Prix pour l'édition en langue française :
Prix des libraires 2006
Prix littéraire des collégiens 2006
Prix Anne-Hébert 2006 (Meilleur premier livre)
Prix Printemps des Lecteurs–Lavinal
Intrigue complexe et scintillante d'originalité, Nikolski retrace les parcours curieux et inattendus des migrations personnelles, et montre comment ils pourraient éventuellement nous ramener à la maison.
Au printemps 1989, trois jeunes gens, nés à des milliers de kilomètres les uns des autres, se détachent de leur lieu de naissance et partent à la découverte de ce qui – ou de qui – pourrait les ancrer dans leur vie. Ils laissent presque tout derrière eux, n'emportant avec eux que quelques objets de leur vie jusqu'à présent – des possessions qui se sont avérées si formatrices qu'ils ne peuvent imaginer survivre sans elles – mais aussi les souvenirs accumulés de leur propre vie et de leur histoire familiale.
Noah, qui a appris à lire à l'aide de cartes routières lors de voyages nomades avec sa mère – leur maison étant une voiture familiale Bonneville de 1966 avec une caravane argentée – décide de quitter les prairies pour l'université à Montréal. Mais s'y enraciner se révèle être une expérience plus transitoire qu'il ne l'avait imaginé.
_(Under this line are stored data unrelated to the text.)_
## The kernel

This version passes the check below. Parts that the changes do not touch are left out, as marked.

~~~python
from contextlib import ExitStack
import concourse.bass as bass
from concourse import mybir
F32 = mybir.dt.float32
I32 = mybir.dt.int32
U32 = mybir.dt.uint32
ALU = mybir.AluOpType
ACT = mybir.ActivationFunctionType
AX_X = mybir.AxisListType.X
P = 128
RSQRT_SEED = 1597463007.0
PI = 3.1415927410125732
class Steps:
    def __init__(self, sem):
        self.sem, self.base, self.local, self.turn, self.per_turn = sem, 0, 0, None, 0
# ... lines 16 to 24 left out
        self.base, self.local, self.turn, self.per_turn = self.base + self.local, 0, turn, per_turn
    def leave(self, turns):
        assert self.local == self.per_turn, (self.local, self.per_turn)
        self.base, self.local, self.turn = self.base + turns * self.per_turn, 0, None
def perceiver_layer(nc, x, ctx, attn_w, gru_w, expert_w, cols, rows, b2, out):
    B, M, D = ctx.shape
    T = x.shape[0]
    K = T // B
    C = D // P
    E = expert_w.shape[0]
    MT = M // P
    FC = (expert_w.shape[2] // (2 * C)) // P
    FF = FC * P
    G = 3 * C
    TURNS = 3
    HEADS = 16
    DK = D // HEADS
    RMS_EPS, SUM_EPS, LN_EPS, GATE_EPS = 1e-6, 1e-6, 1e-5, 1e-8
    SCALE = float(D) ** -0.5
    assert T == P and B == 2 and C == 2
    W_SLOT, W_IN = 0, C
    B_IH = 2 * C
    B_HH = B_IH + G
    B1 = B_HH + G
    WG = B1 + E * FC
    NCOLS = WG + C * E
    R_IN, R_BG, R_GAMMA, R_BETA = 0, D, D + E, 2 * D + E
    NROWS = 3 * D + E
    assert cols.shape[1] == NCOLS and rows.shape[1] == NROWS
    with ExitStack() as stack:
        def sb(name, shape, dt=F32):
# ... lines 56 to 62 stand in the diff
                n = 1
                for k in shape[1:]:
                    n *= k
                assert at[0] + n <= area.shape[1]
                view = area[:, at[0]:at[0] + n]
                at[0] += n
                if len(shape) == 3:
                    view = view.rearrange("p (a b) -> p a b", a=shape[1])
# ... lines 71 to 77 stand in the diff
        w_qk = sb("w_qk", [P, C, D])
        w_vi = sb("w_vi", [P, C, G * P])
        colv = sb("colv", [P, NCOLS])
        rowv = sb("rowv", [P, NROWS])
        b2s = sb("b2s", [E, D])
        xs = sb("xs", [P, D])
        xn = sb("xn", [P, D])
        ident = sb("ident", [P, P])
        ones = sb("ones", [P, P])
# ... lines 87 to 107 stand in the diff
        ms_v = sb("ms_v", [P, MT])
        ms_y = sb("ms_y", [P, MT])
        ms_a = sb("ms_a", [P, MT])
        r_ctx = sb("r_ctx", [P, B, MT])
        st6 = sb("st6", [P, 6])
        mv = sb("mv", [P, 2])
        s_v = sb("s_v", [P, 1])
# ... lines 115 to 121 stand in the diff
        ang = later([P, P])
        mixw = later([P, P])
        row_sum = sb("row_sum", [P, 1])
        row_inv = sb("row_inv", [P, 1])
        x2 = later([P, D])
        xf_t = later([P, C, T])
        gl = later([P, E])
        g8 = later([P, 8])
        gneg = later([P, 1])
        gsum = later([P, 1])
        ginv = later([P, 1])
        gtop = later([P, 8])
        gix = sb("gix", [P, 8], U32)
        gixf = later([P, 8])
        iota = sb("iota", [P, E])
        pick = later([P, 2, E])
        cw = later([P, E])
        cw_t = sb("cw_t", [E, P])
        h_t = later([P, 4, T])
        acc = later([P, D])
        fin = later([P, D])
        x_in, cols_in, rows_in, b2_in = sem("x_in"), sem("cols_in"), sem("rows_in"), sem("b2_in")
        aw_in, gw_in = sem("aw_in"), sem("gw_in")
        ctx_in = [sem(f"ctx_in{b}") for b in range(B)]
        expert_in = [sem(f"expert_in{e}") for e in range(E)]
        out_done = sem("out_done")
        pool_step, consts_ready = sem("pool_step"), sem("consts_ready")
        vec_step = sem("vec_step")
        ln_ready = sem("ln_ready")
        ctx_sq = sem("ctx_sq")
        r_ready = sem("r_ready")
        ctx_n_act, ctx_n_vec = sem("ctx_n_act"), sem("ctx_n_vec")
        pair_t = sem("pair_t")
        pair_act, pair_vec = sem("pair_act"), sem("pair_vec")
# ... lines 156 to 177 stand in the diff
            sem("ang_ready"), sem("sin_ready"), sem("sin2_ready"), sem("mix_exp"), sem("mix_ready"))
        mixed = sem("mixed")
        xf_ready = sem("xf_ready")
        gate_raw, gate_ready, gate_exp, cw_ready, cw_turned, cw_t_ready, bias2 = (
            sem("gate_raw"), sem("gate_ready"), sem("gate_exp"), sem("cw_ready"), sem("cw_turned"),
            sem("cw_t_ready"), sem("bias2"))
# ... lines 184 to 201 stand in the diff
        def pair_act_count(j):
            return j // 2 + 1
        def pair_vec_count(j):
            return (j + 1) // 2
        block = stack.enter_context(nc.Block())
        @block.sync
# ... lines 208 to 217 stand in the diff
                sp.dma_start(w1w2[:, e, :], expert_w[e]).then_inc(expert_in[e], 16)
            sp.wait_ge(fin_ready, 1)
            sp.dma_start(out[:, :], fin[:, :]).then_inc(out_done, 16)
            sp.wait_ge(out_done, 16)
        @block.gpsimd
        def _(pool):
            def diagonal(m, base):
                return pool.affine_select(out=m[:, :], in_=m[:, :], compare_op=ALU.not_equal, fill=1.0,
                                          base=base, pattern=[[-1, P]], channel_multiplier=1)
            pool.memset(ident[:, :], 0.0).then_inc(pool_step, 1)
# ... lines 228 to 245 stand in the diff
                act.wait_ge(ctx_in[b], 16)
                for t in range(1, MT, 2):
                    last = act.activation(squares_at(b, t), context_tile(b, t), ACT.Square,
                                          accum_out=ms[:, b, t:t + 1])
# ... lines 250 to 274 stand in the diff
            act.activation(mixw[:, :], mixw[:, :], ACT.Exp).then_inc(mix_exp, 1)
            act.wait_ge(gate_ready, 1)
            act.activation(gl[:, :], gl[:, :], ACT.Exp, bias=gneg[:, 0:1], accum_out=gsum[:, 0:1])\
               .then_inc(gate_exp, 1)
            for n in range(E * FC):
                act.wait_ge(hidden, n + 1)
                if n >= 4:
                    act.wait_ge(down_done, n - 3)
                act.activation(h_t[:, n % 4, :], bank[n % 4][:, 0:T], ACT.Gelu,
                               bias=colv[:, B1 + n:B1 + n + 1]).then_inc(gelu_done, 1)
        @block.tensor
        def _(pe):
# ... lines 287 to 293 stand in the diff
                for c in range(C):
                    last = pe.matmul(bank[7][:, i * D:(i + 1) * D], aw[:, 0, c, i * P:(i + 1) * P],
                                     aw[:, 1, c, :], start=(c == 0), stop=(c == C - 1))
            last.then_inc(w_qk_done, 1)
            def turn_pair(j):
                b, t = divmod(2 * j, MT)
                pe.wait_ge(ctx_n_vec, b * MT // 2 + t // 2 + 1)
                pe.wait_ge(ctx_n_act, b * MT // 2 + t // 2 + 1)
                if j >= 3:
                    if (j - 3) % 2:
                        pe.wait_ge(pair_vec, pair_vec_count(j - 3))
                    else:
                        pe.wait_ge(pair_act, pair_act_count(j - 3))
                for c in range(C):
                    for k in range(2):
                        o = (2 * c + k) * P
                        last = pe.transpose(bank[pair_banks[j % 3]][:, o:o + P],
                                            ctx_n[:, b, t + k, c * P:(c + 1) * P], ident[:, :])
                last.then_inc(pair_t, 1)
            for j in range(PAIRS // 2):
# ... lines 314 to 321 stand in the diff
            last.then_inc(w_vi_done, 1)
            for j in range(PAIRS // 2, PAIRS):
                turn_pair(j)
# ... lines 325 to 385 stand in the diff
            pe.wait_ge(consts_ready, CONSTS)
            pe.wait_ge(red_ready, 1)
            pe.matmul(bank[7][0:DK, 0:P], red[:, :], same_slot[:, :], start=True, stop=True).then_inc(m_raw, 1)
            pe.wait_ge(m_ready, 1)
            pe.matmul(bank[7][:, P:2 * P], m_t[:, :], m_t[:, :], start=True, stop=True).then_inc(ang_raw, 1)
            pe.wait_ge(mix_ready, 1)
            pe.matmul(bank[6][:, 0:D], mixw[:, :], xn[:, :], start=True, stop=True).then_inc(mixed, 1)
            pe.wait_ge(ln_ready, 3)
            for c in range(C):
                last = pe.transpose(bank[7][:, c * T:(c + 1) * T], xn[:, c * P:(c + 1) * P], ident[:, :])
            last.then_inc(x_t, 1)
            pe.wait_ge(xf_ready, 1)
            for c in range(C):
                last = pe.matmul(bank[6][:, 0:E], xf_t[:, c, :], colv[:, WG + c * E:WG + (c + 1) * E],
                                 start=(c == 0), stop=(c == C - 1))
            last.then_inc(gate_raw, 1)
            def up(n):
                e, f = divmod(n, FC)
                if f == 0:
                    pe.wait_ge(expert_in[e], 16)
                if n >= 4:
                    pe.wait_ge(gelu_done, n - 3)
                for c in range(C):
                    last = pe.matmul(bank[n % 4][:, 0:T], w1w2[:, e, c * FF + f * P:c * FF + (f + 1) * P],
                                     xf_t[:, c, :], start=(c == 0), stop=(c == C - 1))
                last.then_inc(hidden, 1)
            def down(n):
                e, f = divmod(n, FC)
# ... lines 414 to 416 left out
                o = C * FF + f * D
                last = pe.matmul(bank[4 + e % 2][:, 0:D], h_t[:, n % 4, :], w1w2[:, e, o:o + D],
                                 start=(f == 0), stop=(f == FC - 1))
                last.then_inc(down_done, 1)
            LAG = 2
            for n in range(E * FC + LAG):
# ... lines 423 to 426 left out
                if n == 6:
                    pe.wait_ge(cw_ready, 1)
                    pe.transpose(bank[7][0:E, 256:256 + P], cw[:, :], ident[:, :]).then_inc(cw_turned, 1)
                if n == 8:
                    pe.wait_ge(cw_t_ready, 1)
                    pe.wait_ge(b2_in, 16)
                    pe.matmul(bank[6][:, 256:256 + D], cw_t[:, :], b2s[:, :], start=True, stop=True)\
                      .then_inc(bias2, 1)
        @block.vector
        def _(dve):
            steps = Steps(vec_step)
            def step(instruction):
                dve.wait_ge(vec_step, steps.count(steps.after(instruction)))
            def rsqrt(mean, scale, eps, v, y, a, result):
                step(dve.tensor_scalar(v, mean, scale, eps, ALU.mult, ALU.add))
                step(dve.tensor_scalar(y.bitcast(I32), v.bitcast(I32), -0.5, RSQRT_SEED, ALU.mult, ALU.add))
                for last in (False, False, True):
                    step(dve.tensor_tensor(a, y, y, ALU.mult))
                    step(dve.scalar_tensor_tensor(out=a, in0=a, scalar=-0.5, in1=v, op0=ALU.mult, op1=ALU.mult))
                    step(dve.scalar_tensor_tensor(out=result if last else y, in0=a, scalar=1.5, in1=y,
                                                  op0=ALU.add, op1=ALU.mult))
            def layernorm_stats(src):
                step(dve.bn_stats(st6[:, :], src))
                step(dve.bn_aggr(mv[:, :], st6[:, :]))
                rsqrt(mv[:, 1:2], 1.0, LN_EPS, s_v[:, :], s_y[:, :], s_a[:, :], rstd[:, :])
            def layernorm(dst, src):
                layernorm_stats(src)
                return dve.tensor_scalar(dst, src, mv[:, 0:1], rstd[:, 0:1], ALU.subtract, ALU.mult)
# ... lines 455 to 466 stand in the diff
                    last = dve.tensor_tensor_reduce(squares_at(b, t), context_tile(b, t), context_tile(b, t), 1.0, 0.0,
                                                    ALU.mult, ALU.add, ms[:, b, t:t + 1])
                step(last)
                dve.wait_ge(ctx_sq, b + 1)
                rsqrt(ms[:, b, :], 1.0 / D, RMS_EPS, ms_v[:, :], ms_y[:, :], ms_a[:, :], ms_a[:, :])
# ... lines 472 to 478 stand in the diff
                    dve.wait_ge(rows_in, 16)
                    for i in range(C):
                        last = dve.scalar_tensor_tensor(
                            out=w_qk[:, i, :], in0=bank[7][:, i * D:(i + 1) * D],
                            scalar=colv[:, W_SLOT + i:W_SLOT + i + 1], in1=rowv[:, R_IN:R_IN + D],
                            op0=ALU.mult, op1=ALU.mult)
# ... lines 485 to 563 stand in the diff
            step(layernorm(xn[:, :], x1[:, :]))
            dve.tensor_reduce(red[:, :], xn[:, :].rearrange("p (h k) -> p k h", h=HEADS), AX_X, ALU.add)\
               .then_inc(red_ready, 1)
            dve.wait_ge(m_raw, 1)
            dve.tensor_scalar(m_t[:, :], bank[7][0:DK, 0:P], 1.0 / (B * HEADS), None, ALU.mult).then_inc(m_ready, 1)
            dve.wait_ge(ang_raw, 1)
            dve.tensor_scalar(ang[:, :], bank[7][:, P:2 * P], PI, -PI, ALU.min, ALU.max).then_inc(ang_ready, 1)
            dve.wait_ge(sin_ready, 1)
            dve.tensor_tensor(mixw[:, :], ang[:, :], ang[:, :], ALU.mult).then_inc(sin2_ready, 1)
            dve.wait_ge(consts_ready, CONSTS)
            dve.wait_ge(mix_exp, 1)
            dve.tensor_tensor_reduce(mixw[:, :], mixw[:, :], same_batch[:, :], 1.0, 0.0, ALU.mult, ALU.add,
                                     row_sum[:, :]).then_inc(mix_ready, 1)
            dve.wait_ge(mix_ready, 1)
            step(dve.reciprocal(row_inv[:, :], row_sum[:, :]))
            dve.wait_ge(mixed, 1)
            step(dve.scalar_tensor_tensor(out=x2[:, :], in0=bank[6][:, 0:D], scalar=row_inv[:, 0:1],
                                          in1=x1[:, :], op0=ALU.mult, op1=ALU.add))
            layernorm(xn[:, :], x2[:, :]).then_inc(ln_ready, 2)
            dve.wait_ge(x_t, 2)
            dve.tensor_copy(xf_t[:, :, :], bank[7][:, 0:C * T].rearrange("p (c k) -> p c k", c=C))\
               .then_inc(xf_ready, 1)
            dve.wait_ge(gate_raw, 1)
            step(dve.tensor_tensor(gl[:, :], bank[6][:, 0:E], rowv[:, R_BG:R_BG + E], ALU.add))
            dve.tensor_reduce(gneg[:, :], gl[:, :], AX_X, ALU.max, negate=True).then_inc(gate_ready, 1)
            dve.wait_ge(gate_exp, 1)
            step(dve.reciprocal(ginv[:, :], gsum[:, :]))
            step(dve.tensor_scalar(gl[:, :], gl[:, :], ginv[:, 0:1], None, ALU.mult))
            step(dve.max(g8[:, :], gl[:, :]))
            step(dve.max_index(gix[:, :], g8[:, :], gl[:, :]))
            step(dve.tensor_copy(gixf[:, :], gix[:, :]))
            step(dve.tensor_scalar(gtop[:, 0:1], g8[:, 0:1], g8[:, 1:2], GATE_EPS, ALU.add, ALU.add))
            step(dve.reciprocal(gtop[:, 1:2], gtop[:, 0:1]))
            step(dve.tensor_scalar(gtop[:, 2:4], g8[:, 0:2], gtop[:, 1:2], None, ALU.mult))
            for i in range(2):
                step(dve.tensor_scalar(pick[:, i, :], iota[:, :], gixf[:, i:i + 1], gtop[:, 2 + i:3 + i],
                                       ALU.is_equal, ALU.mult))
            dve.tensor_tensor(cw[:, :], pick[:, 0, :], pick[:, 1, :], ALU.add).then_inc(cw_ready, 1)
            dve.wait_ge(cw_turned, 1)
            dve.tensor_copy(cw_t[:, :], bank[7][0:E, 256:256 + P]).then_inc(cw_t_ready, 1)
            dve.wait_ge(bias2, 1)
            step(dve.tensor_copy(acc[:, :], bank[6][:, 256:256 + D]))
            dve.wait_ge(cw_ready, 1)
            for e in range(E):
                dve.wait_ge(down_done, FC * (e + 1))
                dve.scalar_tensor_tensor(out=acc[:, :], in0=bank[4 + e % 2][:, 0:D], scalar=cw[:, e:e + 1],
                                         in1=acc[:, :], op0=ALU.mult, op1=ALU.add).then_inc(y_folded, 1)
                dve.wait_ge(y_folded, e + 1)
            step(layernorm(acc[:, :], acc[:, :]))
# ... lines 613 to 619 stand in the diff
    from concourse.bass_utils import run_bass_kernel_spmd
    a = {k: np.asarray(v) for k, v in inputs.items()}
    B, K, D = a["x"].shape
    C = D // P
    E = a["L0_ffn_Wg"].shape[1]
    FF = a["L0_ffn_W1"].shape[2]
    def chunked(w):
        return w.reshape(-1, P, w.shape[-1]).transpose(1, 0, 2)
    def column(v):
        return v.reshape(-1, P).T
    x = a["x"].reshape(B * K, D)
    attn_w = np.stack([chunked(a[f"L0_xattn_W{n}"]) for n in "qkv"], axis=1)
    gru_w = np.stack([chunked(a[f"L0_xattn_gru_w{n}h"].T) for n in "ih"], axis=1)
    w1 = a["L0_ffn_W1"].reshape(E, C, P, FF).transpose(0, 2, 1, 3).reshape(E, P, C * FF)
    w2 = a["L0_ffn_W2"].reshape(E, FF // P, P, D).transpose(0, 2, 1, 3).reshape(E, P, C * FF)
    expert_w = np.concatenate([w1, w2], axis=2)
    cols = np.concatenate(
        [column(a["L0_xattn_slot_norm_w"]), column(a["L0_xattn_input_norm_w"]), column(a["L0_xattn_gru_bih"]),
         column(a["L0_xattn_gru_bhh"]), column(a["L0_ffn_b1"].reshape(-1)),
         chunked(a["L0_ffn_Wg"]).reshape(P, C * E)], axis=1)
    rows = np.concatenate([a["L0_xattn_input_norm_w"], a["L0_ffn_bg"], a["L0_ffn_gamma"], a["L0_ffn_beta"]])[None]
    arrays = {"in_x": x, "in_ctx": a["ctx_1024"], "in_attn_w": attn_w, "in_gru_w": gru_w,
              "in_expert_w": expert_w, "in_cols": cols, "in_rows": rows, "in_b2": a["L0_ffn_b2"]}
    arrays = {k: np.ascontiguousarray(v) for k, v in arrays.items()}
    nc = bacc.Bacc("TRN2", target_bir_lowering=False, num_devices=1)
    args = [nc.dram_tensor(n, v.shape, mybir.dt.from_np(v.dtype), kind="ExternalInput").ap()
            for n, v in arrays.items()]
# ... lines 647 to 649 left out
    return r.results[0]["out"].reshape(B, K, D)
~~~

Joyce, étouffée par la vie dans un village isolé de la Basse-Côte-Nord du Québec et par sa famille envahissante, fait du pouce pour Montréal, poussée par une nouvelle concernant un cyber-pirate des temps modernes et par l'esprit de ses propres ancêtres corsaires. Alors que son existence quotidienne reste étonnamment routinière – travaillant dans une poissonnerie au marché Jean-Talon, faisant les poubelles la nuit pour les nécessités – c'est sa carrière de piratage Internet qui décolle. Et puis il y a le narrateur anonyme, que nous rencontrons pour la première fois en train de vider la maison de sa mère décédée sur la Rive-Sud de Montréal, et qui décide de déménager en ville pour commencer une nouvelle vie. Là, il trouve son véritable chez-soi parmi les livres, content de passer ses journées à travailler dans une librairie d'occasion et à voyager à travers les nombreux mondes que les livres lui ouvrent.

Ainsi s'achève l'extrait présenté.